Başbakan Erdoğan konuşmasını şöyle sürdürdü:
"Bugün elde ettiğimiz başarılar, bugün kaydettiğimiz kazançlar hiç
kuşkusuz siyasette dış politikada, demokratikleşmede
gerçekleştirdiğimiz reformların, yani istikrar ve güvenin bir
eseridir. Demokraside en küçük bir geriye gidişin faturasını takdir
edersiniz ki önce sanayici öder, önce tüccar öder. Yani siz
ödersiniz. Ardından millet öder. Ardından Türkiye öder. Dış
politikadaki en küçük ilkesizliğin bedelini sizler ödersiniz,
bizler öderiz, milletçe hepimiz öderiz. Hukuktan, insan hak ve
özgürlüklerinden, iç barıştan, kardeşlikten yani istikrar ve güven
ortamından en küçük bir geriye gidiş doğrudan doğruya ekonomiyi
etkiler, sizleri etkiler, ülkemizi etkiler.
Biz bugünlere gerçekten çok zor şartlar altında ulaştık. 10 buçuk
yıl boyunca Türkiye’yi bu seviyelere taşımak için neler
çektiğimizi, ne badireler atlattığımız, nasıl kararlı bir mücadele
verdiğimizi sizler de çok iyi biliyorsunuz.
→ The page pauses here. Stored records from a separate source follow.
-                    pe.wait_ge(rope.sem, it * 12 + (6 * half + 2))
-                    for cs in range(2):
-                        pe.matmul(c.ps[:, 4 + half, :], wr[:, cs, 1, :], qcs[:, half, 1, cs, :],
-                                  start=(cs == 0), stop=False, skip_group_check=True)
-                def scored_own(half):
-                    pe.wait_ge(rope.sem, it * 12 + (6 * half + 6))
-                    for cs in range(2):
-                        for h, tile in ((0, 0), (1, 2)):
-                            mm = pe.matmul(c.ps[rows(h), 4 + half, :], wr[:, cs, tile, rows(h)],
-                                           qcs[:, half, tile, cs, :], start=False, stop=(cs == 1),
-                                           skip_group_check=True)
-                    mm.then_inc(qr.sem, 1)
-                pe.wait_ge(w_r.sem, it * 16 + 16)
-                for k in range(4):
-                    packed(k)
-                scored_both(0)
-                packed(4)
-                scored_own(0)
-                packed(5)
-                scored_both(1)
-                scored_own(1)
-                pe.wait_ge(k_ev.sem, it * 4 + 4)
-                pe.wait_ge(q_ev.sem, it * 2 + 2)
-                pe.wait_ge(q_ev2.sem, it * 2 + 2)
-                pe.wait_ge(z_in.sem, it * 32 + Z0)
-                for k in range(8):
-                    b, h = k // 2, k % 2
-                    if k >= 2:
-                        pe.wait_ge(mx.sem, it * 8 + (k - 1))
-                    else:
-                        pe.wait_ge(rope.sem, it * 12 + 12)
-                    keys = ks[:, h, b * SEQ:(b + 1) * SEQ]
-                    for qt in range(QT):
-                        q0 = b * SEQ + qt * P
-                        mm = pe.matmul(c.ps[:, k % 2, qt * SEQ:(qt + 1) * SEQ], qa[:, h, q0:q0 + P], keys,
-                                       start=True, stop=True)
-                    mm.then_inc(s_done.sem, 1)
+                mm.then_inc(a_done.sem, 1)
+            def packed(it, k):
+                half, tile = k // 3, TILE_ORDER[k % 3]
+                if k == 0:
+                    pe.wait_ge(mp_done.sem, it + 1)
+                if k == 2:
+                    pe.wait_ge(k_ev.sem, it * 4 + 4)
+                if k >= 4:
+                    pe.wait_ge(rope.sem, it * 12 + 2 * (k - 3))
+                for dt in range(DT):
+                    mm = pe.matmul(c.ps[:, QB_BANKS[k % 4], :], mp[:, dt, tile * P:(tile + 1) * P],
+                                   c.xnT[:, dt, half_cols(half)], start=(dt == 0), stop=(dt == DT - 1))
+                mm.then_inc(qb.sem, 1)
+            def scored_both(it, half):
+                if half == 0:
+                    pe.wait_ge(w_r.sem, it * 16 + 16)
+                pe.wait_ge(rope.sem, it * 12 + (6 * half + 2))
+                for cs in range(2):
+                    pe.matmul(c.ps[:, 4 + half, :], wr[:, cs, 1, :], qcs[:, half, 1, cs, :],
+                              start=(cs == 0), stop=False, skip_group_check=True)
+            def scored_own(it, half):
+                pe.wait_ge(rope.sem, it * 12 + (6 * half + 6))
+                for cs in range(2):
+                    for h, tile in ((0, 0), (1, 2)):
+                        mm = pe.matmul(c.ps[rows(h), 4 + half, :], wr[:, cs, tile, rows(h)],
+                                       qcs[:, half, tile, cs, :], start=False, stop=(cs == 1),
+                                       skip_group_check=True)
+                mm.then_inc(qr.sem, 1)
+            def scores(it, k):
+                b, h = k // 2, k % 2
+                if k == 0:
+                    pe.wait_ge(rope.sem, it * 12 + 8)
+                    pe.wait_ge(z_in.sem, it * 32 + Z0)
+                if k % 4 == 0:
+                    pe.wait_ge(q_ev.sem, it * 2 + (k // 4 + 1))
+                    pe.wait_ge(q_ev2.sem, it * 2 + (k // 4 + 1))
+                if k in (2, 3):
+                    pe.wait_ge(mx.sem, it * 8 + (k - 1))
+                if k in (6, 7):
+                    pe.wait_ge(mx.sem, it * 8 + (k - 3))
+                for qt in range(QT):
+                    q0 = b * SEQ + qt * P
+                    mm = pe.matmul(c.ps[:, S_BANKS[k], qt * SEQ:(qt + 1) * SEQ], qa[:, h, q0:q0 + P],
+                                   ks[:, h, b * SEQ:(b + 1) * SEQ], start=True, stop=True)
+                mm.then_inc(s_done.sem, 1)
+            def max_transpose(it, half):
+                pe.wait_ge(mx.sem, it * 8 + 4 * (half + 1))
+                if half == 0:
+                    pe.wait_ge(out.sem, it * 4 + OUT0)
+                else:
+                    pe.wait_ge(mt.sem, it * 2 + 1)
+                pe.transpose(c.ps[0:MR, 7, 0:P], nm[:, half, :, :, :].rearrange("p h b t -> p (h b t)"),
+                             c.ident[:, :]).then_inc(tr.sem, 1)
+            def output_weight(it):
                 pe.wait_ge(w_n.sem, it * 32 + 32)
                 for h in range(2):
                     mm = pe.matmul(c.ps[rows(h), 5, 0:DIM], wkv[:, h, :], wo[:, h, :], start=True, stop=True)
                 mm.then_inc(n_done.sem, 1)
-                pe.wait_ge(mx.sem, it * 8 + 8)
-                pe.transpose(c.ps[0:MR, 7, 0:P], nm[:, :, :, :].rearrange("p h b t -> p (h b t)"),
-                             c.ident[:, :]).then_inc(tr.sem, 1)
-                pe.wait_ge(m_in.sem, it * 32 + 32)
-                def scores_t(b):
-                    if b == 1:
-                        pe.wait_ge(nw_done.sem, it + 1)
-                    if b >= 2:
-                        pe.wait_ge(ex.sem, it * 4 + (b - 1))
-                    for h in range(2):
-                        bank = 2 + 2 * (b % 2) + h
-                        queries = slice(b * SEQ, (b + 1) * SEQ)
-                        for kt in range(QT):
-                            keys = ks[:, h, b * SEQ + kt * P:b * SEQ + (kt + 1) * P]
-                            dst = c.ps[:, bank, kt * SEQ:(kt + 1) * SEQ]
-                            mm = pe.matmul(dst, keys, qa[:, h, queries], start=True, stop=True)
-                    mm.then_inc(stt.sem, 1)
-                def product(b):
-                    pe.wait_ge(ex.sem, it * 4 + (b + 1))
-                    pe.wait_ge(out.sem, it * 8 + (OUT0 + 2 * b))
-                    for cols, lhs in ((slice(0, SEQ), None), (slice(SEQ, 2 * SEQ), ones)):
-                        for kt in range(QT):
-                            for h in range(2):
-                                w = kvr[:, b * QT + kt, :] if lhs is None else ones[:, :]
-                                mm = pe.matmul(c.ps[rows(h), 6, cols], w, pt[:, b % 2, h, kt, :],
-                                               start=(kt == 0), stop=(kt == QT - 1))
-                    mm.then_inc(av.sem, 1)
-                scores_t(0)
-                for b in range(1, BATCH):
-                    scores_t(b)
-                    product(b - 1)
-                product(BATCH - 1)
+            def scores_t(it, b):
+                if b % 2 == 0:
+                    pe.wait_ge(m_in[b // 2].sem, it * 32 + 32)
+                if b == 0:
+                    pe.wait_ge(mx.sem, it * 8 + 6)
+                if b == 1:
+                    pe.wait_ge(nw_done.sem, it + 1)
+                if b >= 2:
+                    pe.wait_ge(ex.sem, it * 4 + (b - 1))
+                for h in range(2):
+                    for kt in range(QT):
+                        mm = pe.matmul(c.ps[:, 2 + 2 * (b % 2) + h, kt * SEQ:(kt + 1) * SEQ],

Eğer bir kez taviz
vermiş olsaydık, inanın bugünlere ulaşamazdık. Eğer bir kez boyun
eğmiş olsaydık inanın Türkiye’yi böyle 3 kattan fazla büyütemezdik.
Hukukun zorlanması karşısında, provokasyonlar karşısında,
tahrikler, tuzaklar, saldırılar karşısında en küçük bir zafiyet
göstermiş olsaydık inanın bugün Türkiye’yi dünyanın parlayan bir
yıldızı konumuna yükseltemezdik.
Formül çok ama çok net; eğer ekonomideki kazanımlarımızı
koruyacaksak, çok açık söylüyorum demokrasiye sahip çıkacağız. Bu
şart. Eğer ekonomiyi daha da büyütmek istiyorsak, demokrasimizin
standartlarını daha da büyüteceğiz. Ekonomi kötüye giderse,
demokratik kazanımlar geriye giderse bunu unutmayalım; ama eğer
demokratik kazanımlara zarar gelirse hiç ama hiç kuşkunuz olmasın,
ekonomi de geriye gider. Bunu asla etmeyeceğiz. Eğer bugün elde
ettiğimiz kazanımları korumak, bu kazanımları daha da artırmak
istiyorsak demokrasinin üzerine büyük bir hassasiyetle eğilecek,
demokrasiyi daha ileri seviyelere ulaştırmanın gayretinde
olacağız."
"SANDIK, DEMOKRASİNİN NAMUSUDUR"
Başbakan Erdoğan, "Herkes bizi sevmek zorunda değil. Bunu samimi
söylüyorum" diyerek, "Herkes partimizi, politikalarımızı,
icraatlarımızı, duruşumuzu, tarzımızı sevmek, onaylamak zorunda
değil. Böyle bir şey yok, olamaz. Biz 76 milyonun tamamının
hükümetiyiz" dedi.
"Her zaman söylüyorum biz bu millete efendi olmaya değil, bu
millete hizmetkar olmaya geldik" diyen Erdoğan, "Biz 76 milyonun
tamamının memnun olacağı politikalar üretmekle kendimizi mesul
görüyoruz. Ama yüzde 100 herkesi memnun etmek mümkün mü, o da
mümkün değil" diye konuştu.
Türkiye’nin bir çok bölgesine havalimanı inşa ettiklerini, Hakkari
Yüksekova’ya da bir havalimanı açmak için çalıştıklarını kaydeden
Erdoğan, buna rağmen bazılarının bu havalimanı için hükümetin önüne
engel çıkarıldığını söyledi. Havalimanını yapan müteahhidin iş
makinalarının yakıldığını ve "İhale bedelinin yüzde 10’unu Kandil’e
göndereceksin" şeklinde tehdit edildiğini söyleyen Erdoğan, "Yani
bu şartlar altında bu eserler inşa ediliyor bunu da bilmenizi
istiyorum. Bu şartlar altında. Ama öyle de olsa, böyle de olsa biz
bunları yapacağız. Yüksekova’ya da bu havalimanını yapacağız. Bizi
sevmeyenler, bizi onaylamayanlar elbette olacaktır bunu biliyoruz
zaten. Ama şunu da biliyoruz; demokrasilerde seçim ve sandık zaten
bunun için var. Sevenler, sevmeyenler orada ortaya çıkacak"
şeklinde konuştu.
Demokrasi ve sandığın olduğu yerde diktatörlüğün olamayacağını
ifade eden Başbakan Erdoğan, "Sandık demokrasinin namusudur, sandık
demokrasilerde hesap sorma makamıdır. Sandık demokrasilerde çıkış
yoludur. Emniyet sibobudur, demokrasinin bizatihi teminatıdır.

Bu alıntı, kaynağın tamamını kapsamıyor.